Restarting vSAN cluster fails at "Re-enable HA on this cluster" with the error "Wait for HA enable failed"

Products

VMware vSAN

Issue/Introduction

When restarting a vSAN cluster using the Cluster Shutdown and Startup Wizard (after selecting Turn off vSAN and then Restart), the operation fails at the step:

Re-enable HA on this cluster
Wait for HA enable failed

The cluster restart does not complete successfully. After clicking Resume Restart, the operation continues to fail at the same “Re-enable HA on this cluster” step with the same error.

On the ESXi hosts, the following messages can be observed in /var/run/log/lifecycle.log:

DepotCollection:### Downloading depot index.xml from http://<VC_FQDN>:9084/vum/repository/hostupdate/__micro-depot__vendor-vmw__metadata-13__index__.xml
Downloader:### Opening http://<VC_FQDN>:9084/vum/repository/hostupdate/__micro-depot__vendor-vmw__metadata-13__index__.xml for download
Downloader:### Download failed: <urlopen error [Errno -3] Temporary failure in name resolution>, 9 retry left...
Downloader:### Download failed: <urlopen error [Errno -3] Temporary failure in name resolution>, 8 retry left...
Downloader:### Download failed: <urlopen error [Errno -3] Temporary failure in name resolution>, 7 retry left...
Downloader:### Download failed: <urlopen error [Errno -3] Temporary failure in name resolution>, 6 retry left...
Downloader:### Download failed: <urlopen error [Errno -3] Temporary failure in name resolution>, 5 retry left...
Downloader:### Download failed: <urlopen error [Errno -3] Temporary failure in name resolution>, 4 retry left...
Downloader:### Download failed: <urlopen error [Errno -3] Temporary failure in name resolution>, 3 retry left...
Downloader:### Download failed: <urlopen error [Errno -3] Temporary failure in name resolution>, 2 retry left...
Downloader:### Download failed: <urlopen error [Errno -3] Temporary failure in name resolution>, 1 retry left...
DepotCollection:### Could not download from depot at http://<VC_FQDN>:9084/vum/repository/hostupdate/__micro-depot__vendor-vmw__metadata-13__index__.xml, skipping (('http://<VC_FQDN>:9084/vum/repository/hostupdate/__micro-depot__vendor-vmw__metadata-13__index__.xml', '', '<urlopen error [Errno -3] Temporary failure in name resolution>'))

Environment

VMware vSAN cluster
vSphere HA enabled
Cluster Shutdown and Restart Wizard in use
vCenter managed by FQDN (PNID is a FQDN)
DNS service unavailable at the time of cluster restart

Cause

During the Restart operation, the cluster startup wizard attempts to re-enable vSphere HA on the cluster.

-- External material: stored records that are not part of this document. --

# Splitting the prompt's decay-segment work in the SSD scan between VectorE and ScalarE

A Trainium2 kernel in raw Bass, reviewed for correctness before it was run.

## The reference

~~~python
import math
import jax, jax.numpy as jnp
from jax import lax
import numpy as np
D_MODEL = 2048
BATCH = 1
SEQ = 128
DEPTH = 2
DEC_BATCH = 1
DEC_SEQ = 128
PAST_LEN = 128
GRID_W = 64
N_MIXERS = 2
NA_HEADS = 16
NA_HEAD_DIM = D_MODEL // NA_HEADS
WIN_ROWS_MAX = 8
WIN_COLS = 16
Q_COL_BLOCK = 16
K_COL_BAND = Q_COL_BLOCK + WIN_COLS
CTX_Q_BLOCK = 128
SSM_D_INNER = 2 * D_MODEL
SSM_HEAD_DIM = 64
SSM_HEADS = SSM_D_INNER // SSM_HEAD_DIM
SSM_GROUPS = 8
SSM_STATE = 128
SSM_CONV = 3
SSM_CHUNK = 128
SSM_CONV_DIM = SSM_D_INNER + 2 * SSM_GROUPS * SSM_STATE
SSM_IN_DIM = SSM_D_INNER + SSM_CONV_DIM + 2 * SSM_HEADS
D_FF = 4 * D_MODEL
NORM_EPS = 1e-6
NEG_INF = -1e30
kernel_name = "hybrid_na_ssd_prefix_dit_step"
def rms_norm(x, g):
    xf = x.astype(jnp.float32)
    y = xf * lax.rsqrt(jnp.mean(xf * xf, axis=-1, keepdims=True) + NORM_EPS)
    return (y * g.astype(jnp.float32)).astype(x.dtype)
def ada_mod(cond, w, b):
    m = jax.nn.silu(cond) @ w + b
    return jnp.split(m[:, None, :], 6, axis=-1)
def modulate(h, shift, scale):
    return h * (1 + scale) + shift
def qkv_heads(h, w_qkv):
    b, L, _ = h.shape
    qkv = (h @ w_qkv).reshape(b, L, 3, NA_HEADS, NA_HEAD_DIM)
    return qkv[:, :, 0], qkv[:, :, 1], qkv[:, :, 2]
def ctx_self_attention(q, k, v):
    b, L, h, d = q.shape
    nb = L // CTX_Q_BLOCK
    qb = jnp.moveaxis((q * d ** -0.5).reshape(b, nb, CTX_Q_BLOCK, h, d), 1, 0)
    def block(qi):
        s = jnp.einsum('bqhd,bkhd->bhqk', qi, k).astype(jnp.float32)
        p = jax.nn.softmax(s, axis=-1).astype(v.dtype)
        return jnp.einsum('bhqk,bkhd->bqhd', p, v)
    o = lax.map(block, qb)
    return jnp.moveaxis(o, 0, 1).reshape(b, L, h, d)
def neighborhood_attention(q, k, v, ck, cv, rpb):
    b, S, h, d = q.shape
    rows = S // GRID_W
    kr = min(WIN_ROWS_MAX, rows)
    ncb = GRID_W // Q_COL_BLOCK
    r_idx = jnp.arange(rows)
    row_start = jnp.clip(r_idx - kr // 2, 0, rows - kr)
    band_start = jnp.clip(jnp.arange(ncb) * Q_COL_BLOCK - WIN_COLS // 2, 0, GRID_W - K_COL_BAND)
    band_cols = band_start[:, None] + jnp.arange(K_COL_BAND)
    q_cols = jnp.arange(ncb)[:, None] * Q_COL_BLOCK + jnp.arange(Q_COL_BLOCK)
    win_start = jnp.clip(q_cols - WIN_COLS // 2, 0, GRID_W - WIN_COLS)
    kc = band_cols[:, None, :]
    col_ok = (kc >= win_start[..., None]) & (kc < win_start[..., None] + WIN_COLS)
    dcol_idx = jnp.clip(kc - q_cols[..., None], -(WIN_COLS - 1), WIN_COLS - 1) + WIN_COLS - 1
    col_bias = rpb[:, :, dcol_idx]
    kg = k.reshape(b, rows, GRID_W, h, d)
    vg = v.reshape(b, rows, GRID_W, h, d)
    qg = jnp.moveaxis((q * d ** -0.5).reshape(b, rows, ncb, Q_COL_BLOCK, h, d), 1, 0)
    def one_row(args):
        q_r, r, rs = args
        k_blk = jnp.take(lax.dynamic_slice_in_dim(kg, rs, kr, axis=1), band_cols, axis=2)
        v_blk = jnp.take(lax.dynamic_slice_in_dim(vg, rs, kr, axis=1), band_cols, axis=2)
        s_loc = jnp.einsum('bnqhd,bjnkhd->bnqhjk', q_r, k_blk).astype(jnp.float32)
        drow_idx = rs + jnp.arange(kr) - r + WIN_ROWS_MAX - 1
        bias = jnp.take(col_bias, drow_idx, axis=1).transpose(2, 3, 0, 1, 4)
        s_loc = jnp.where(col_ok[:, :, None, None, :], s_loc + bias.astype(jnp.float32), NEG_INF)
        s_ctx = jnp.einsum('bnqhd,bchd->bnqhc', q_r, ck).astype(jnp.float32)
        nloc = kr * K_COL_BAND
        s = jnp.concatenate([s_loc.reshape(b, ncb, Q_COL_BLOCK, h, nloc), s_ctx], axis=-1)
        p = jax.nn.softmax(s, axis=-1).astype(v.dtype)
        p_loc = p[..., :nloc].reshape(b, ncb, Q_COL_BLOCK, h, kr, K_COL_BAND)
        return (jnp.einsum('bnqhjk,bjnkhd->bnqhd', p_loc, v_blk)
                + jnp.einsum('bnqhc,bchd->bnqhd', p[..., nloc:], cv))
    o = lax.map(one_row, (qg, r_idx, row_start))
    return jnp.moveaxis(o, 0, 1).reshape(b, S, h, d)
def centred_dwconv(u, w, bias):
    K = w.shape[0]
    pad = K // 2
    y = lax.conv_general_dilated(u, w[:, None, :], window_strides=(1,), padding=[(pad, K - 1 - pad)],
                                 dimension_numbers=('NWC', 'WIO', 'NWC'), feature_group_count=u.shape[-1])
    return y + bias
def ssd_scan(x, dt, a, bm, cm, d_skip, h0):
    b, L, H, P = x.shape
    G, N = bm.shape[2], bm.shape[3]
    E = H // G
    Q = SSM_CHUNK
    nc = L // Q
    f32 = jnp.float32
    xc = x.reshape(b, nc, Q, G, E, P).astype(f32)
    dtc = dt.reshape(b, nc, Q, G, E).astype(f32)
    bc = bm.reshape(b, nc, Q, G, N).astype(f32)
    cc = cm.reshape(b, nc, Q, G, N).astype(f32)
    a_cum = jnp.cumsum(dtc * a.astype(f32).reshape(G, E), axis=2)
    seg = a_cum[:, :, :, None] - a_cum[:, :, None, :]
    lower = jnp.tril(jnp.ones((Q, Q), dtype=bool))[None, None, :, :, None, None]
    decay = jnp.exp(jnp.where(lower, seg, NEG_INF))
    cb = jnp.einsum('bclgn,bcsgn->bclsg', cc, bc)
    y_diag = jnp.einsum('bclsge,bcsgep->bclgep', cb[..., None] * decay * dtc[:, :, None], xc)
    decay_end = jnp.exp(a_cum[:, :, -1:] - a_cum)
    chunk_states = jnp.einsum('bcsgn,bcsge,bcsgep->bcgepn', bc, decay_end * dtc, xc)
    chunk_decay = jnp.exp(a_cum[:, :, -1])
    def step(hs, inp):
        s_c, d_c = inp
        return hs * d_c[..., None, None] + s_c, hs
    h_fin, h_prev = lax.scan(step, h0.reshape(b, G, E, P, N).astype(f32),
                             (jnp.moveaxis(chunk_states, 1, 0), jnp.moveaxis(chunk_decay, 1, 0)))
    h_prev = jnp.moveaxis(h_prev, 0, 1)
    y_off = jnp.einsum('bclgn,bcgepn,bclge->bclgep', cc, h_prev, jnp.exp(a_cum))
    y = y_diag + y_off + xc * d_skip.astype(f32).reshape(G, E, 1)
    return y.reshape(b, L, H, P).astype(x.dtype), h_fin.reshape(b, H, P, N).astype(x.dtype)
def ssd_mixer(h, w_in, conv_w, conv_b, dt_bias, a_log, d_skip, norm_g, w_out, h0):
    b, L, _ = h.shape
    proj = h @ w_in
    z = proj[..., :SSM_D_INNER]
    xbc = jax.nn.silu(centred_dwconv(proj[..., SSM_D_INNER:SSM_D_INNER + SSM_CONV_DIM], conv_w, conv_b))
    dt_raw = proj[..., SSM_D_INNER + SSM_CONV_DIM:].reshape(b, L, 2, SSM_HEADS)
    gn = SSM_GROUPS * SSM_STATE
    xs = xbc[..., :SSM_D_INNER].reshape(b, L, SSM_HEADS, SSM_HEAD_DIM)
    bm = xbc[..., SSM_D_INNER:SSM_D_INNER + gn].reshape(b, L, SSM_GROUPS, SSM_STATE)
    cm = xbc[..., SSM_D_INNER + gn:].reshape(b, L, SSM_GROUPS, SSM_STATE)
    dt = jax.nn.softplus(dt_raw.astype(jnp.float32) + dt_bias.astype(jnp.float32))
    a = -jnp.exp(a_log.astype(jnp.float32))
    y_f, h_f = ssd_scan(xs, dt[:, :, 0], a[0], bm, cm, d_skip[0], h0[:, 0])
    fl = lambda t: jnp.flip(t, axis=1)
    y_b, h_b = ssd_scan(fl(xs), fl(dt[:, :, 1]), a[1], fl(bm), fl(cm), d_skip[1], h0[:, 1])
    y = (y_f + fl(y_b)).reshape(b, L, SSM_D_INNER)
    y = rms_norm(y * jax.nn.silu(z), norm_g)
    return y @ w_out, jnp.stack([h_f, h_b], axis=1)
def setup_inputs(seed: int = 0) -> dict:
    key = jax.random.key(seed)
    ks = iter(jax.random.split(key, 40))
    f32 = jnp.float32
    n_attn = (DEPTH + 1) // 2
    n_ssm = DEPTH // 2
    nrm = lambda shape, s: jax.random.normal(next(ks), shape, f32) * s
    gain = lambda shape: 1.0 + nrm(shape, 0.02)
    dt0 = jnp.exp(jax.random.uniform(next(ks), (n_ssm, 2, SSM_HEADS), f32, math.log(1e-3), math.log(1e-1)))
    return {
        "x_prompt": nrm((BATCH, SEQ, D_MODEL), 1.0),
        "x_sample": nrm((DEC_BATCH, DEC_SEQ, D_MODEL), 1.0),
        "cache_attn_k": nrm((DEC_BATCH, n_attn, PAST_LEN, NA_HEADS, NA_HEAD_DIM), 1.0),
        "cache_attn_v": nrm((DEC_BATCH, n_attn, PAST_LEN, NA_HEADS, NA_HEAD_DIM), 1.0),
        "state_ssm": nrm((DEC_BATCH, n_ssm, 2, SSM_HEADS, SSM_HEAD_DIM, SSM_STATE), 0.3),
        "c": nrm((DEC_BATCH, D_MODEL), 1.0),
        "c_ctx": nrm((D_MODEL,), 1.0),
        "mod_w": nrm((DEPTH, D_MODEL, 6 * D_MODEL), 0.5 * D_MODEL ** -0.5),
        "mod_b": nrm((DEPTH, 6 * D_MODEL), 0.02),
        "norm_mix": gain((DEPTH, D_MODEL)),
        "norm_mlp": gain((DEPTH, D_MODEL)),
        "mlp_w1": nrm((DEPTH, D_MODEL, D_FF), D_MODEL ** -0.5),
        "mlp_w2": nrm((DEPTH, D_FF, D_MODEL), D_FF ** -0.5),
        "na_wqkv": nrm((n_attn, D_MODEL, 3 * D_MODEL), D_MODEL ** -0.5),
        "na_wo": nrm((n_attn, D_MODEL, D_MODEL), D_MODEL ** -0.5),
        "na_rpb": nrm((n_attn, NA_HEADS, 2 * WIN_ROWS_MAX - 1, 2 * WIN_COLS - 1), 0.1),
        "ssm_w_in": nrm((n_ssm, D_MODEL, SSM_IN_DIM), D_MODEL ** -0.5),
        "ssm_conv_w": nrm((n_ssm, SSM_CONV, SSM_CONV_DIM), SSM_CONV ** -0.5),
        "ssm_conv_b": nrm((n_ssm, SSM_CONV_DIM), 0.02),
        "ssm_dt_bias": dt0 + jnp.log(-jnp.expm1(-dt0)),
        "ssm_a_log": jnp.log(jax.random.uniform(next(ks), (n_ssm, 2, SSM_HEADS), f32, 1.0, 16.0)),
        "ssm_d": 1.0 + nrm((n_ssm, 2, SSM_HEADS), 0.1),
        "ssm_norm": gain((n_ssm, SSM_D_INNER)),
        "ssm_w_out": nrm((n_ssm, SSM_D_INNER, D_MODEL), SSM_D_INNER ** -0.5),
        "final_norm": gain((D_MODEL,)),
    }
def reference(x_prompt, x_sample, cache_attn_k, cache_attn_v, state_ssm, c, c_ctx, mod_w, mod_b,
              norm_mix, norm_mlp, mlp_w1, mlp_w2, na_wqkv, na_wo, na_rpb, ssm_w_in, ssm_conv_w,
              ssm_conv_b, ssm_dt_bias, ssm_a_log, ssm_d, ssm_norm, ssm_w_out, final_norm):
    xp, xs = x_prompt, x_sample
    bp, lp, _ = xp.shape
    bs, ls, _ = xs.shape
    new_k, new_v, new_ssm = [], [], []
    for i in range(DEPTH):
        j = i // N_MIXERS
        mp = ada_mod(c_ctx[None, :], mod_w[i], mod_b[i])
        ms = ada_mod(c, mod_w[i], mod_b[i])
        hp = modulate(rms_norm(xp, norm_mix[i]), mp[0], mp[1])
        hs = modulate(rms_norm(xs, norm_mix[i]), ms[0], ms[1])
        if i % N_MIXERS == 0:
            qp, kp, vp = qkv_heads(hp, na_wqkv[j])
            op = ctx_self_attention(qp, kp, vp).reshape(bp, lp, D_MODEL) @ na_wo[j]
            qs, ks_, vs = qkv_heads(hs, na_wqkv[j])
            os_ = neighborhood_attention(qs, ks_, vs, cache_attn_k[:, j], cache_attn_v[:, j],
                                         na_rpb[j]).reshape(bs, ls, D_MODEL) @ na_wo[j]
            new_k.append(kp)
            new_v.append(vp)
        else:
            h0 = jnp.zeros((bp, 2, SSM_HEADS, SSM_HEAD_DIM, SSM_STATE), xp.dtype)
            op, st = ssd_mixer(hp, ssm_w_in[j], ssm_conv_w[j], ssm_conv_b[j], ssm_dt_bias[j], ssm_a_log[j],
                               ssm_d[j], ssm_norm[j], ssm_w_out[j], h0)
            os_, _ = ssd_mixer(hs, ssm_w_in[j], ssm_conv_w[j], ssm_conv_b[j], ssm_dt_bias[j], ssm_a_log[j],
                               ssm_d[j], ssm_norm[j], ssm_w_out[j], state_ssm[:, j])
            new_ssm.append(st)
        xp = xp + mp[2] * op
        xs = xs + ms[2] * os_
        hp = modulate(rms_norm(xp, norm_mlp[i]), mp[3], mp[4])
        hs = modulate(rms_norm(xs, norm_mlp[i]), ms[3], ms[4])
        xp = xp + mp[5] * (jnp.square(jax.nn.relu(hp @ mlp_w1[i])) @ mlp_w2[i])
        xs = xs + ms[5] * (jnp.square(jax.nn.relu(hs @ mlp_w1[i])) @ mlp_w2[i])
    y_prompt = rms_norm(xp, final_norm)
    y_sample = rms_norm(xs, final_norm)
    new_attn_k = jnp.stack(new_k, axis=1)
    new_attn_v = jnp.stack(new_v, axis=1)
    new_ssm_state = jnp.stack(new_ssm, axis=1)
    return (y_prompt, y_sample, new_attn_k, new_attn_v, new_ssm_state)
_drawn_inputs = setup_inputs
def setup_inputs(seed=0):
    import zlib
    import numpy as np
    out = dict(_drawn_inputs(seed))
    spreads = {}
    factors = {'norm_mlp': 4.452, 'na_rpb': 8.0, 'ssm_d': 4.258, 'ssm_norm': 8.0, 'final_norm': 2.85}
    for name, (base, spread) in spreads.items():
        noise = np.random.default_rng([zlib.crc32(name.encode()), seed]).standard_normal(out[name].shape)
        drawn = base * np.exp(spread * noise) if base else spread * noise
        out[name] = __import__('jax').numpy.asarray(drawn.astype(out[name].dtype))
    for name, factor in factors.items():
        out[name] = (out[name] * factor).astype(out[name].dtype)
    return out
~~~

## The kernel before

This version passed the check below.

As part of this process, ESXi hosts must resolve the vCenter FQDN in order to connect to the vCenter Lifecycle Manager (vLCM) via TCP port 9084 and download required HA-related metadata.

If DNS services are unavailable at this stage, ESXi hosts cannot resolve the vCenter hostname. This causes the download of HA-related metadata to fail, resulting in the failure of the “Re-enable HA on this cluster” step and preventing the cluster restart from completing.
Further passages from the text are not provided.